*Task directions*.
Only the lines containing "median" belong in the answer; find them in the material below.

*Data for review*.
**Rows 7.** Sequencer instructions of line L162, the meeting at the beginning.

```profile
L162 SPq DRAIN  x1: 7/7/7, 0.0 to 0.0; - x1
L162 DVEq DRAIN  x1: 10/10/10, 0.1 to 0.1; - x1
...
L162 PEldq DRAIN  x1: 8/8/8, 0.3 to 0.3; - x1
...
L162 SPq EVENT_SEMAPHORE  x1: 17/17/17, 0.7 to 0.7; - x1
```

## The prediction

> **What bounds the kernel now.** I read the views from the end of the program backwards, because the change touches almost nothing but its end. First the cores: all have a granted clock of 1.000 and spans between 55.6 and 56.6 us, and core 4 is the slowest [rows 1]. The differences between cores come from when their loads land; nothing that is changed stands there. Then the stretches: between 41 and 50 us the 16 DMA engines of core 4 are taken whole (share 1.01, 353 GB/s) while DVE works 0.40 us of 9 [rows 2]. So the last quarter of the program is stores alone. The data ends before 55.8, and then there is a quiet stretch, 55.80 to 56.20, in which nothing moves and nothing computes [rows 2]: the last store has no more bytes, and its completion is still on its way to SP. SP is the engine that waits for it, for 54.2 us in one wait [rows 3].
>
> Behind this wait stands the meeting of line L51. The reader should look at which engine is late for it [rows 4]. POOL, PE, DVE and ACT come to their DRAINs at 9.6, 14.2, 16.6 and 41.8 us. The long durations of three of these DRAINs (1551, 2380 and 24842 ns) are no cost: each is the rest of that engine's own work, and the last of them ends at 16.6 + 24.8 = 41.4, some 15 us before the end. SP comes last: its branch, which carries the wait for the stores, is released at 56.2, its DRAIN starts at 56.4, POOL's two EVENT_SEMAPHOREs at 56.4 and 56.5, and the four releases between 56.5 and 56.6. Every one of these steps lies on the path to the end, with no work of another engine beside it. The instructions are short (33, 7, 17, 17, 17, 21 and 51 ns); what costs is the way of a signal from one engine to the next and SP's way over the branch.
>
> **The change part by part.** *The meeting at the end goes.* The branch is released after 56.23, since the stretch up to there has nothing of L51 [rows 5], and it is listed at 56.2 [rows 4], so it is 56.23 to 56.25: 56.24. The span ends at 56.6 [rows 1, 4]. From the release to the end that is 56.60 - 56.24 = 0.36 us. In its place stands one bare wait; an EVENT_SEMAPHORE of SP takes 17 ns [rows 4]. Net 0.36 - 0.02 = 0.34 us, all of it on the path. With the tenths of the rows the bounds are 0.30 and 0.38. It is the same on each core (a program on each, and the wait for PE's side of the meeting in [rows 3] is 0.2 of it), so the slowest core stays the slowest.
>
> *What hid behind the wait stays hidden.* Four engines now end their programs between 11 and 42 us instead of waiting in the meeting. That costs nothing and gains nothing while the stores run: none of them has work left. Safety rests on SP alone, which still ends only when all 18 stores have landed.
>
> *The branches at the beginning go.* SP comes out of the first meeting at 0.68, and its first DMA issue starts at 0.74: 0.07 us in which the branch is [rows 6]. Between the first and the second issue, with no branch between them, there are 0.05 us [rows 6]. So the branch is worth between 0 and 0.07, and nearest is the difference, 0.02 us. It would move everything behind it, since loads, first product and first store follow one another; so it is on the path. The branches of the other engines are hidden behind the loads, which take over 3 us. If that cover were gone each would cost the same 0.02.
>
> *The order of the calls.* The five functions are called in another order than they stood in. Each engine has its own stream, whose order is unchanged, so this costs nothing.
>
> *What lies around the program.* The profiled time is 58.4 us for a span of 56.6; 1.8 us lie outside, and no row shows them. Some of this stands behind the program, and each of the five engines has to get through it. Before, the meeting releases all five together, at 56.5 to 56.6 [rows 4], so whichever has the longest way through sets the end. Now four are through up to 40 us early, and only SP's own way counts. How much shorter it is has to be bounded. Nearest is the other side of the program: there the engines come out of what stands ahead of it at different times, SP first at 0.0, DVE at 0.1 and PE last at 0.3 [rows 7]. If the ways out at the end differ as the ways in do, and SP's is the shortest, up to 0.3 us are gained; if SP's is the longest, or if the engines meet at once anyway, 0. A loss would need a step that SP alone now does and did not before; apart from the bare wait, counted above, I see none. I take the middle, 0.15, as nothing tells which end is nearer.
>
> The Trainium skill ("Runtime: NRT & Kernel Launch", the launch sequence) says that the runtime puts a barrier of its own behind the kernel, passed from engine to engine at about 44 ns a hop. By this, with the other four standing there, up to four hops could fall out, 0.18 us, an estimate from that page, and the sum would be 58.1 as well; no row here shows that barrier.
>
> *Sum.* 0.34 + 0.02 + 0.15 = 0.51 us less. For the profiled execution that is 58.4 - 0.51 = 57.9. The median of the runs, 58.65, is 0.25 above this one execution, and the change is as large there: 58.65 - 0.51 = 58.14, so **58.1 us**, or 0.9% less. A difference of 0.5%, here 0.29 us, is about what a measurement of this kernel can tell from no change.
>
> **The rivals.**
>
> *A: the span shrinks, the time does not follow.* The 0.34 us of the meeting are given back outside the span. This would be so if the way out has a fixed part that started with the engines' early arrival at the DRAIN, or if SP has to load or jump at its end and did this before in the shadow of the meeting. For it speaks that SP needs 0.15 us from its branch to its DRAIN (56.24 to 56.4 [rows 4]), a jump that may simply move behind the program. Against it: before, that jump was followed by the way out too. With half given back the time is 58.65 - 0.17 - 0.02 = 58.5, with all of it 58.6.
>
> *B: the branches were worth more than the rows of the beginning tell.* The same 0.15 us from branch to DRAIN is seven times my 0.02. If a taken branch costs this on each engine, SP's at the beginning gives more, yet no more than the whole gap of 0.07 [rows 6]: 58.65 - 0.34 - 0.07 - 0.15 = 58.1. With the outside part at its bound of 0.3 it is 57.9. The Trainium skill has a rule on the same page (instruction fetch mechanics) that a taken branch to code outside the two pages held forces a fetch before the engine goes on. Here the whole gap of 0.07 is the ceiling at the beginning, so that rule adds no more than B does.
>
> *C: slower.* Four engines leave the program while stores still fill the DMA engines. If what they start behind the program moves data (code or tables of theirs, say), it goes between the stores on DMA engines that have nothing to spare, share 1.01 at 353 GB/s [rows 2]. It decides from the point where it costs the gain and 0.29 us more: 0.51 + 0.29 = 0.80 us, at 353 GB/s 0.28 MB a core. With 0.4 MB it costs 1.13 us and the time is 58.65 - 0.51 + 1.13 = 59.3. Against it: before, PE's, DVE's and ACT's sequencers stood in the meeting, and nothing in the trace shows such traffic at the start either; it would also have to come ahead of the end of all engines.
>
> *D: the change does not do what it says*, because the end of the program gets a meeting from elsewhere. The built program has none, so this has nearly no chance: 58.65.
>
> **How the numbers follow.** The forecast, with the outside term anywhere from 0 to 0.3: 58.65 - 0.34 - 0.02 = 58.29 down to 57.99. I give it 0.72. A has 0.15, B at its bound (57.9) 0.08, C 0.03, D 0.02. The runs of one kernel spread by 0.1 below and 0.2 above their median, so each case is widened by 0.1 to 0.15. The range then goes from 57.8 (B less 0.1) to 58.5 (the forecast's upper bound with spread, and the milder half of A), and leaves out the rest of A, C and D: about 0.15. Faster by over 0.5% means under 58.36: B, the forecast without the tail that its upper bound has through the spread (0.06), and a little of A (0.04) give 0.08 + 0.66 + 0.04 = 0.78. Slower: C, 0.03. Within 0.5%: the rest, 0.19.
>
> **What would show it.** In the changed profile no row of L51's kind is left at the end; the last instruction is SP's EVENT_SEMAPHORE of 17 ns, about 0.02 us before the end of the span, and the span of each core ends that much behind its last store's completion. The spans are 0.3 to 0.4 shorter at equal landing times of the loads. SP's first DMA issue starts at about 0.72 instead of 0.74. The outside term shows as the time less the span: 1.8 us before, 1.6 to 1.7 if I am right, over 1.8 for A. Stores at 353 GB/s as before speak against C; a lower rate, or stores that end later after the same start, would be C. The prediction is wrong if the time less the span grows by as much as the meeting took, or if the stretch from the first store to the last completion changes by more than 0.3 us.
---
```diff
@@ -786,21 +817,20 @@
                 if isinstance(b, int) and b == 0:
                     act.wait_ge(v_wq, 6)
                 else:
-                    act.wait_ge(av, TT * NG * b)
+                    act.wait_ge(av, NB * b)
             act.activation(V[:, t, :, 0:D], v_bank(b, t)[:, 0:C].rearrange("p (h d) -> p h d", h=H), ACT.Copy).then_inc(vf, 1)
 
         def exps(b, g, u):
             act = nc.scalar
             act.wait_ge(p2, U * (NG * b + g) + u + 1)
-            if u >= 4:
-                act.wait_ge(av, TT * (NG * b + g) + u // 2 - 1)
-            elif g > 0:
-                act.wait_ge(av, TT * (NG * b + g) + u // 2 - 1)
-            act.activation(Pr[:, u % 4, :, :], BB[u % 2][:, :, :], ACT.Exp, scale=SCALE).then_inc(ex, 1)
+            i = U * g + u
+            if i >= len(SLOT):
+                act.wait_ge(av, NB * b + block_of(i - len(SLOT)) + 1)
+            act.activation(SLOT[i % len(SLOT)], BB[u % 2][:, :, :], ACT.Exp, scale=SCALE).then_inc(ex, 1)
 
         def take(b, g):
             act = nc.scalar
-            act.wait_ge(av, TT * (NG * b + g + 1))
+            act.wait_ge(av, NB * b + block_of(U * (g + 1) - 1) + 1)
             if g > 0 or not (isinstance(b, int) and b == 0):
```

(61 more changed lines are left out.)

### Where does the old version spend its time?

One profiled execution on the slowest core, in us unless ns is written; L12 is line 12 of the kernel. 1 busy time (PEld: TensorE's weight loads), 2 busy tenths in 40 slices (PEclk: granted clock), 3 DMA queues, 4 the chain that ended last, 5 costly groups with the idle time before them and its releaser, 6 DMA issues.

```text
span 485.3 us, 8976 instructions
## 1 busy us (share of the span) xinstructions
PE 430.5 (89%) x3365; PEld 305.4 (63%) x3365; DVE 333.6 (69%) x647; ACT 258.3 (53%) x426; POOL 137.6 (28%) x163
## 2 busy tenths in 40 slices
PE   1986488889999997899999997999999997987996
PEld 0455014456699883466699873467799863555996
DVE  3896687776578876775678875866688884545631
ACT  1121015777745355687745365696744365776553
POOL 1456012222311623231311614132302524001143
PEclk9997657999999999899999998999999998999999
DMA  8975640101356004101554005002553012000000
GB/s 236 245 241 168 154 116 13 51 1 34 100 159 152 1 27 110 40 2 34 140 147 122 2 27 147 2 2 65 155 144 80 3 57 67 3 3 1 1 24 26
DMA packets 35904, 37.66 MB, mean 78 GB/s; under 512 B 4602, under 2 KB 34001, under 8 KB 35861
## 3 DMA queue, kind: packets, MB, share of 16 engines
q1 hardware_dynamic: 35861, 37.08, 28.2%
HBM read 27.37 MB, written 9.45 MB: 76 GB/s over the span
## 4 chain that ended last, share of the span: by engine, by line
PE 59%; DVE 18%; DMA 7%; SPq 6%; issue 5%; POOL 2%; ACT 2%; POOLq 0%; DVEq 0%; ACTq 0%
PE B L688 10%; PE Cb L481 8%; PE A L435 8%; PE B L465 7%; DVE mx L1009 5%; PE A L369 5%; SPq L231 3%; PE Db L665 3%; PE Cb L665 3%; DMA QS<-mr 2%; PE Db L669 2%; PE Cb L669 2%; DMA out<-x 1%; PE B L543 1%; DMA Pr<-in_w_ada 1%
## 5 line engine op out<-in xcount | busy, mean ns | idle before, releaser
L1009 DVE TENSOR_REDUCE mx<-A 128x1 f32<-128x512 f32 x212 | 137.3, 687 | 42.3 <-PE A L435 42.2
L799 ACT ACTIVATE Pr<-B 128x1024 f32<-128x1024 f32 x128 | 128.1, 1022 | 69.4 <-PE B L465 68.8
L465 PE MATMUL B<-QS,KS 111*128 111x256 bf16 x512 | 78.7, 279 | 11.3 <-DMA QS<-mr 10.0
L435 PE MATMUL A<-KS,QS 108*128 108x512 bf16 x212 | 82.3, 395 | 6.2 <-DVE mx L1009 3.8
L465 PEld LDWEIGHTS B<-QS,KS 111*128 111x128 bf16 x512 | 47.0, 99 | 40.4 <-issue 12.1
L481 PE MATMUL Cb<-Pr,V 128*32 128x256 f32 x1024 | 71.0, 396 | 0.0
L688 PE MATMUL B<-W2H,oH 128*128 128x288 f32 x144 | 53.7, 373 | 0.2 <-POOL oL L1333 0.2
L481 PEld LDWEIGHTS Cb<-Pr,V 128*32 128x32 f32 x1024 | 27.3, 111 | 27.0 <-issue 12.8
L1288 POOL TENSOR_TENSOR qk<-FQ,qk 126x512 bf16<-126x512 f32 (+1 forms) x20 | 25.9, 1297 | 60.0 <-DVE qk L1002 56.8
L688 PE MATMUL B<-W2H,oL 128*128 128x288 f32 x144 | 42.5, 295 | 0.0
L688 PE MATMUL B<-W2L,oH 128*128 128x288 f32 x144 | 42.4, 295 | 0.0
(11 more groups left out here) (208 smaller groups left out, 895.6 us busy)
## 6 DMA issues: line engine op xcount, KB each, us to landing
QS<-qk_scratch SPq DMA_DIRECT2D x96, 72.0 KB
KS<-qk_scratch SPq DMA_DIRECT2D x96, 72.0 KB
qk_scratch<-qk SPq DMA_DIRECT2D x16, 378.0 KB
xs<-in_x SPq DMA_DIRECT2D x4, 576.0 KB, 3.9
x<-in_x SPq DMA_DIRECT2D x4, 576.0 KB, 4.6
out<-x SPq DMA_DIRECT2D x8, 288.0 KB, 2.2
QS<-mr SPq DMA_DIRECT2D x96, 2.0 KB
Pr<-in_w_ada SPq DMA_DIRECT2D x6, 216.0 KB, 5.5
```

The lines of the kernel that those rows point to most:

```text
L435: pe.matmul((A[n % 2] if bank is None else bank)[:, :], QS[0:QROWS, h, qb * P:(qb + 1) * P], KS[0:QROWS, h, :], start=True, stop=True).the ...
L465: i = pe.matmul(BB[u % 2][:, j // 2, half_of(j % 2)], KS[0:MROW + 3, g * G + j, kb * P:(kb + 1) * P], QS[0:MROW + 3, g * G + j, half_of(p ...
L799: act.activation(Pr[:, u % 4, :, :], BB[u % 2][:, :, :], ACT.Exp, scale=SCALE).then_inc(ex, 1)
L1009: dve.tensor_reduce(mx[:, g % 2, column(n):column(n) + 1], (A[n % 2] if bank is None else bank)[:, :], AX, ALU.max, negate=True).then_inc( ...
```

*Result for this task*.
> *Sum.* 0.34 + 0.02 + 0.15 = 0.51 us less. For the profiled execution that is 58.4 - 0.51 = 57.9. The median of the runs, 58.65, is 0.25 above this one execution, and the change is as large there: 58.65 - 0.51 = 58.14, so **58.1 us**, or 0.9% less. A difference of 0.5%, here 0.29 us, is about what a measurement of this kernel can tell from no change.
> **How the numbers follow.** The forecast, with the outside term anywhere from 0 to 0.3: 58.65 - 0.34 - 0.02 = 58.29 down to 57.99. I give it 0.72. A has 0.15, B at its bound (57.9) 0.08, C 0.03, D 0.02. The runs of one kernel spread by 0.1 below and 0.2 above their median, so each case is widened by 0.1 to 0.15. The range then goes from 57.8 (B less 0.1) to 58.5 (the forecast's upper bound with spread, and the milder half of A), and leaves out the rest of A, C and D: about 0.15. Faster by over 0.5% means under 58.36: B, the forecast without the tail that its upper bound has through the spread (0.06), and a little of A (0.04) give 0.08 + 0.66 + 0.04 = 0.78. Slower: C, 0.03. Within 0.5%: the rest, 0.19.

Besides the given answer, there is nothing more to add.